• [WHAT TO DO]
Search each line below for "input", then return the lines where it appears.

══════

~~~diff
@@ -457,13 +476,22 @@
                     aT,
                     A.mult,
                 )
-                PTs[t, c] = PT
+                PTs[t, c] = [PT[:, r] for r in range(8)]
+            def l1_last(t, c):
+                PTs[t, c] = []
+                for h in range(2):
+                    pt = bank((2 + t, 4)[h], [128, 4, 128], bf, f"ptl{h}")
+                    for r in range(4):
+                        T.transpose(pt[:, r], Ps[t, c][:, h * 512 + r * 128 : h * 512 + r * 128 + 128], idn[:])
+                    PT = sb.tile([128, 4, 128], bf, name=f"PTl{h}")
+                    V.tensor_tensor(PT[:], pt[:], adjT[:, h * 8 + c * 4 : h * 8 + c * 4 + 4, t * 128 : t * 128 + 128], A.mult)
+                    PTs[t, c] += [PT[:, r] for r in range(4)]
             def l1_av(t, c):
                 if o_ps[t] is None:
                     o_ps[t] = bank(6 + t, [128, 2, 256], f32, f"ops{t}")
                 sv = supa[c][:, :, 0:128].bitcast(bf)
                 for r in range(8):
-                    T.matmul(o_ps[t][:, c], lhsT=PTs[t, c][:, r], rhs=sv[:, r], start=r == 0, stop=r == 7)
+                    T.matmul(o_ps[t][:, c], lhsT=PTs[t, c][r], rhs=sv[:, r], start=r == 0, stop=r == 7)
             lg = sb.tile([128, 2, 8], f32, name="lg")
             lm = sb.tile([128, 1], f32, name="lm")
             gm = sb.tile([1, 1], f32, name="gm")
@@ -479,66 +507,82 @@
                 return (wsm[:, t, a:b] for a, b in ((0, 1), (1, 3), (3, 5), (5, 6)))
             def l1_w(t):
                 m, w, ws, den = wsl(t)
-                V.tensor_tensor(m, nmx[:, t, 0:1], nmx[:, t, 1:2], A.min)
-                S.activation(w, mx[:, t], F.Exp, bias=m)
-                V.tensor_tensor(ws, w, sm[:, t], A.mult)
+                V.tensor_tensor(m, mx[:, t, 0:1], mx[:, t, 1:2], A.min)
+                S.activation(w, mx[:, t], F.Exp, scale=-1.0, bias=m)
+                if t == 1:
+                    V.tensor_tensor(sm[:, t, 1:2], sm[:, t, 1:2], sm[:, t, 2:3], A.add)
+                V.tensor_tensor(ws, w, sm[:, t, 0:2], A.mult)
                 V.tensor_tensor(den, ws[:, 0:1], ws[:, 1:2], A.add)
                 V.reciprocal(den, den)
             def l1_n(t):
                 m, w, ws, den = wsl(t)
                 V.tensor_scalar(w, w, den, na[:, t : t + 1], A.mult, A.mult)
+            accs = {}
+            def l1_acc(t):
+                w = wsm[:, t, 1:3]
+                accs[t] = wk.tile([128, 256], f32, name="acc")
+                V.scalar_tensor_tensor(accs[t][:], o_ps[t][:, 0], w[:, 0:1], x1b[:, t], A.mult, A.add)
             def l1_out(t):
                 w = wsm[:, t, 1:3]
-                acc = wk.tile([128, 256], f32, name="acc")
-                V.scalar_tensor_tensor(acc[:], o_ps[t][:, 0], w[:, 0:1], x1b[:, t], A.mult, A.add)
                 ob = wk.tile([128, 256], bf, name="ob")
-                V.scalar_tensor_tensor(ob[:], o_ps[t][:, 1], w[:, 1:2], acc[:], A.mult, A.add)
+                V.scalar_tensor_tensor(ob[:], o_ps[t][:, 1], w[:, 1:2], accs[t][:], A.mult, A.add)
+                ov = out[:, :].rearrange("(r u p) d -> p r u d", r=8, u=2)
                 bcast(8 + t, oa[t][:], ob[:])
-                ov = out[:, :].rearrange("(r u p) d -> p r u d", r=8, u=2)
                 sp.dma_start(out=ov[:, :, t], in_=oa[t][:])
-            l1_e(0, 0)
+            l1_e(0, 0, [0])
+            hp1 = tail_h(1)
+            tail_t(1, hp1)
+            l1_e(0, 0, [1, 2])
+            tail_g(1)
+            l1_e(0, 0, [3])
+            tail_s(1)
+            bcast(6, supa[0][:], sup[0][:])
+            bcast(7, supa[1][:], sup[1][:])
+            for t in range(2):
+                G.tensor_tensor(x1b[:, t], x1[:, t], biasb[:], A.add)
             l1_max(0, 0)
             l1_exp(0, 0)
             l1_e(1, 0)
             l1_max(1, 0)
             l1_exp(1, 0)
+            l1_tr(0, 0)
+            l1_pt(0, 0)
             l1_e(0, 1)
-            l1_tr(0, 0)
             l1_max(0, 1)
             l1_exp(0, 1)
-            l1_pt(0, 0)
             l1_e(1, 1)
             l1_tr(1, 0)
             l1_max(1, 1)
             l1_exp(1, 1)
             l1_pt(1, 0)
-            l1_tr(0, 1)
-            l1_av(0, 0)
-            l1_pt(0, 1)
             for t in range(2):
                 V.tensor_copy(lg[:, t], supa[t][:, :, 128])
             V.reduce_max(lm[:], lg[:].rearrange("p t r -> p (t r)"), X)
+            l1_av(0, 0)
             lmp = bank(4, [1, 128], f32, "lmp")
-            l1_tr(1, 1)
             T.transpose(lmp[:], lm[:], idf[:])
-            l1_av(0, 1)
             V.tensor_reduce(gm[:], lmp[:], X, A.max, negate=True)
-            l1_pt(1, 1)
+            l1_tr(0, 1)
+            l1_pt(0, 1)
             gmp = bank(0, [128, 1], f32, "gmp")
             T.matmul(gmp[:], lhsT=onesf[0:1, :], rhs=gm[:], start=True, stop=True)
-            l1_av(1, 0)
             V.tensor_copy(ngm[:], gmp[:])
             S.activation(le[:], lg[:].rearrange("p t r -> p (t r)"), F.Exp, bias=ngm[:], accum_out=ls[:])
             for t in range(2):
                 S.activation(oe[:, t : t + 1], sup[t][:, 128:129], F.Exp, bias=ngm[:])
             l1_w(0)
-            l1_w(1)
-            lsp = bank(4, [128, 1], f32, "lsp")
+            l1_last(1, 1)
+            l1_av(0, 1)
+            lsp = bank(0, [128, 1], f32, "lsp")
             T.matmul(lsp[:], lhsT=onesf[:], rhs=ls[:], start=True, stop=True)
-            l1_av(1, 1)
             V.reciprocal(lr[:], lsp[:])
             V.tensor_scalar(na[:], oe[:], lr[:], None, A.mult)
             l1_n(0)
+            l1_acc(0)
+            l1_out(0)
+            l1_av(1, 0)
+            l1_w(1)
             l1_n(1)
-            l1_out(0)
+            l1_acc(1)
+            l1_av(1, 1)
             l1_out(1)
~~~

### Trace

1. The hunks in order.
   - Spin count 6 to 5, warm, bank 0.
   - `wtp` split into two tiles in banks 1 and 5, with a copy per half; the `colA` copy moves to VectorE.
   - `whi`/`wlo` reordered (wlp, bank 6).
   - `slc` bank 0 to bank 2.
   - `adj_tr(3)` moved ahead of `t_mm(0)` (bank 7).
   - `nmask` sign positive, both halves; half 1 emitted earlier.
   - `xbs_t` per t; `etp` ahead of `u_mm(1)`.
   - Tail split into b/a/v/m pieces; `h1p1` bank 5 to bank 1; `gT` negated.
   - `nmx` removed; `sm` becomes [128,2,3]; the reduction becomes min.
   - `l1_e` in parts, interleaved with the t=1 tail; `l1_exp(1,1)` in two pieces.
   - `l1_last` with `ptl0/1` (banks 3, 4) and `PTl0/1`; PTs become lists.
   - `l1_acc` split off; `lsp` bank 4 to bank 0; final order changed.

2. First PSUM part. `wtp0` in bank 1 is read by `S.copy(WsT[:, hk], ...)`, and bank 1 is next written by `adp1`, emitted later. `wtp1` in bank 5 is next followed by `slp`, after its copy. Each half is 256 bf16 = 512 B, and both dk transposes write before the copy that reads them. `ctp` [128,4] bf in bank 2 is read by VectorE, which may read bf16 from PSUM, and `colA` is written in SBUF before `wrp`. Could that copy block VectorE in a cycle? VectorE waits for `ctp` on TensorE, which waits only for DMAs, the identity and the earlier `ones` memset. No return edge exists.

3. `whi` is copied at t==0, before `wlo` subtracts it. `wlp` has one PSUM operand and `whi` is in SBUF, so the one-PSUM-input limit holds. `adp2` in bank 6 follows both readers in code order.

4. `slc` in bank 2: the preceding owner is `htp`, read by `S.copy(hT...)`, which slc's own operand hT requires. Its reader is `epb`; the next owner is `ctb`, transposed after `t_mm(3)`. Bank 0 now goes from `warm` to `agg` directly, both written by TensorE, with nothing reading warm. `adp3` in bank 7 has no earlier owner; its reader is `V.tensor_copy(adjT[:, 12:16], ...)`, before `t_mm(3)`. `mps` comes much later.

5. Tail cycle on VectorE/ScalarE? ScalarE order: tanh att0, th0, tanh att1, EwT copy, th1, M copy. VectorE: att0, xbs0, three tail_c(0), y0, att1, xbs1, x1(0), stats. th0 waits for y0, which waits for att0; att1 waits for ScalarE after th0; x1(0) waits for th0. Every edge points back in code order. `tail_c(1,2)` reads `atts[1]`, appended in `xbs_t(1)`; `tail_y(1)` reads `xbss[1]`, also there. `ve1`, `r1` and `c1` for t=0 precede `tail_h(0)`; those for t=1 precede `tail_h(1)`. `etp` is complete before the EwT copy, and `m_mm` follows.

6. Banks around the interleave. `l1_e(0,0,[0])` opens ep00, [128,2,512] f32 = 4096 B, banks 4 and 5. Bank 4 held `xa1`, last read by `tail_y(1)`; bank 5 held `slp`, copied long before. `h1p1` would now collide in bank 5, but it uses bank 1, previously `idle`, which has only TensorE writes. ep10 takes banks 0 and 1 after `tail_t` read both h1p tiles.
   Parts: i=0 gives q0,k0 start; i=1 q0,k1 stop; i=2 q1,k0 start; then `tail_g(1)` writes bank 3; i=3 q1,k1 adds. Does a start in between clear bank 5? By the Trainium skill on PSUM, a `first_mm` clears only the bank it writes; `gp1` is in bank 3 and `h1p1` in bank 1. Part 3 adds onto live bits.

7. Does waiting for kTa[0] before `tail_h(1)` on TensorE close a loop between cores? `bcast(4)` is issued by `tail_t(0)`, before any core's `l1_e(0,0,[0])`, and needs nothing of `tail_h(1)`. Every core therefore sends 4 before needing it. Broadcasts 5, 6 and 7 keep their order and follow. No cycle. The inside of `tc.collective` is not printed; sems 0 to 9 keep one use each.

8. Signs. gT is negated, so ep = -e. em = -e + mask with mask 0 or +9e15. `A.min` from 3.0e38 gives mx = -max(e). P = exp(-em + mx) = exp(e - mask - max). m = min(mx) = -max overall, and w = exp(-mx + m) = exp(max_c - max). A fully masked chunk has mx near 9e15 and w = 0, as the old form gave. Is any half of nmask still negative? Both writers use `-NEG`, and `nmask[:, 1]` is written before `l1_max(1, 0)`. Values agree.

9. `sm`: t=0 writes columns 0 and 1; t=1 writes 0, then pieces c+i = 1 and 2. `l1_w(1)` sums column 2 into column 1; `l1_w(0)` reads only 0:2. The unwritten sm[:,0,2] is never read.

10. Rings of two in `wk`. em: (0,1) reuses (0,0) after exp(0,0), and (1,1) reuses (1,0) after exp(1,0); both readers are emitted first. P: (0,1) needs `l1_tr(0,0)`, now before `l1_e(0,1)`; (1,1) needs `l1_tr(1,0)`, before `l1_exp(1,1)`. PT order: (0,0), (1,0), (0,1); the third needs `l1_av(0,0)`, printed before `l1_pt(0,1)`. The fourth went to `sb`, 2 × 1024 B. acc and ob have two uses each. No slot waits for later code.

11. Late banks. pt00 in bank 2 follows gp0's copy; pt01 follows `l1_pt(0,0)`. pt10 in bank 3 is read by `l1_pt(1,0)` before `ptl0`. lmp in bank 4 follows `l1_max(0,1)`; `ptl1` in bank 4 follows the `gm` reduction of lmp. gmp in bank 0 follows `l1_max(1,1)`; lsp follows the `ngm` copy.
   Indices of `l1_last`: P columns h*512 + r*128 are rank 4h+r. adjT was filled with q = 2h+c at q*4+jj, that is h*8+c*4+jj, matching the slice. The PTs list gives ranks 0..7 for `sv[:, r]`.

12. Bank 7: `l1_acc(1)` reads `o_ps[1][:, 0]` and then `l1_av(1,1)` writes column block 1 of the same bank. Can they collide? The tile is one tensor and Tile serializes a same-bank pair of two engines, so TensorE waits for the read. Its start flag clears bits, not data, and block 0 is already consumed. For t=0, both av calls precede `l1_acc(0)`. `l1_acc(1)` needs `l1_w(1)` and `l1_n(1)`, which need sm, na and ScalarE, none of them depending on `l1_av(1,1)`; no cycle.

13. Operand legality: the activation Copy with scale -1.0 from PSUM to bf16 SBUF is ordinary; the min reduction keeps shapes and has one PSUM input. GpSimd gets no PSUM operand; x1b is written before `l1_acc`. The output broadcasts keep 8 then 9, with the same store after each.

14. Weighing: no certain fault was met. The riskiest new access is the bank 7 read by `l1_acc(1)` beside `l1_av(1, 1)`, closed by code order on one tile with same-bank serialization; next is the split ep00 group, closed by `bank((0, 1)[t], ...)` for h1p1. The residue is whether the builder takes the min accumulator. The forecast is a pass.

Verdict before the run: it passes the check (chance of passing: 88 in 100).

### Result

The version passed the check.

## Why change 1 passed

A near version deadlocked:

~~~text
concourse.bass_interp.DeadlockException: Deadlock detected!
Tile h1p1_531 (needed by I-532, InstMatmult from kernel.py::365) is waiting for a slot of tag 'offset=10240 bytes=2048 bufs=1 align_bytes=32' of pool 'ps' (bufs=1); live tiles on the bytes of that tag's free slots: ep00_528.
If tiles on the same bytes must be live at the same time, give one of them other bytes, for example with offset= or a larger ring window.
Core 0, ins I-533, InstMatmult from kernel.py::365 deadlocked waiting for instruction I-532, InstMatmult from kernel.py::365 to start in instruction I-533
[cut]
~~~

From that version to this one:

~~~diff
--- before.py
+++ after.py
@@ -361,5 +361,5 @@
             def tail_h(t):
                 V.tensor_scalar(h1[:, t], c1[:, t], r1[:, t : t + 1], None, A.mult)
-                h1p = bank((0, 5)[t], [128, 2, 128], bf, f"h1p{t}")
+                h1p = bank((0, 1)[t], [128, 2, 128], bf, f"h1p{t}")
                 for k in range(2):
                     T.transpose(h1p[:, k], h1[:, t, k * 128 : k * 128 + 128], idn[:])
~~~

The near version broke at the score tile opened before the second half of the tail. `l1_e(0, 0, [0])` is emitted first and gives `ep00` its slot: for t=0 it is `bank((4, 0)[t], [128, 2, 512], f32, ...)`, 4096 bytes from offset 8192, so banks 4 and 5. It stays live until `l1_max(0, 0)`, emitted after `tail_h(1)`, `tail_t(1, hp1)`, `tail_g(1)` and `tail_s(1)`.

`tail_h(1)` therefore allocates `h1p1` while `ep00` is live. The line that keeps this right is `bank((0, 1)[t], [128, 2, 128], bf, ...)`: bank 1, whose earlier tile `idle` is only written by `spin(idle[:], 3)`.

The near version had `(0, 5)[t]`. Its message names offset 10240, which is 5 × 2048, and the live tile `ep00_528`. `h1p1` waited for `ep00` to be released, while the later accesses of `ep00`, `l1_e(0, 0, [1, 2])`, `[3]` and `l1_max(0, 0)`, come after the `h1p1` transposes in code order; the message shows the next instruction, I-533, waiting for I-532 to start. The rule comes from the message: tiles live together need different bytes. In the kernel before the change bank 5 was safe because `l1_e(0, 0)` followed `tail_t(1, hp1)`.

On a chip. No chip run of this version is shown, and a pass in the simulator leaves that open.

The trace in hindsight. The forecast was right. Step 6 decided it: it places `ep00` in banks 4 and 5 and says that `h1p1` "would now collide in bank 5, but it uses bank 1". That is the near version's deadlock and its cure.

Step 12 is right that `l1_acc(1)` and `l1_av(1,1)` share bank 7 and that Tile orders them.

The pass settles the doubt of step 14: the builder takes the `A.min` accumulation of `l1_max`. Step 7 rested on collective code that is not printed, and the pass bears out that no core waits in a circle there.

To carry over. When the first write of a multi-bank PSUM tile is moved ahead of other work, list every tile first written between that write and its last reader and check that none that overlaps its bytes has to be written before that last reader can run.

══════

• [SOLUTION TO THE EXERCISE]
3. `whi` is copied at t==0, before `wlo` subtracts it. `wlp` has one PSUM operand and `whi` is in SBUF, so the one-PSUM-input limit holds. `adp2` in bank 6 follows both readers in code order.
13. Operand legality: the activation Copy with scale -1.0 from PSUM to bf16 SBUF is ordinary; the min reduction keeps shapes and has one PSUM input. GpSimd gets no PSUM operand; x1b is written before `l1_acc`. The output broadcasts keep 8 then 9, with the same store after each.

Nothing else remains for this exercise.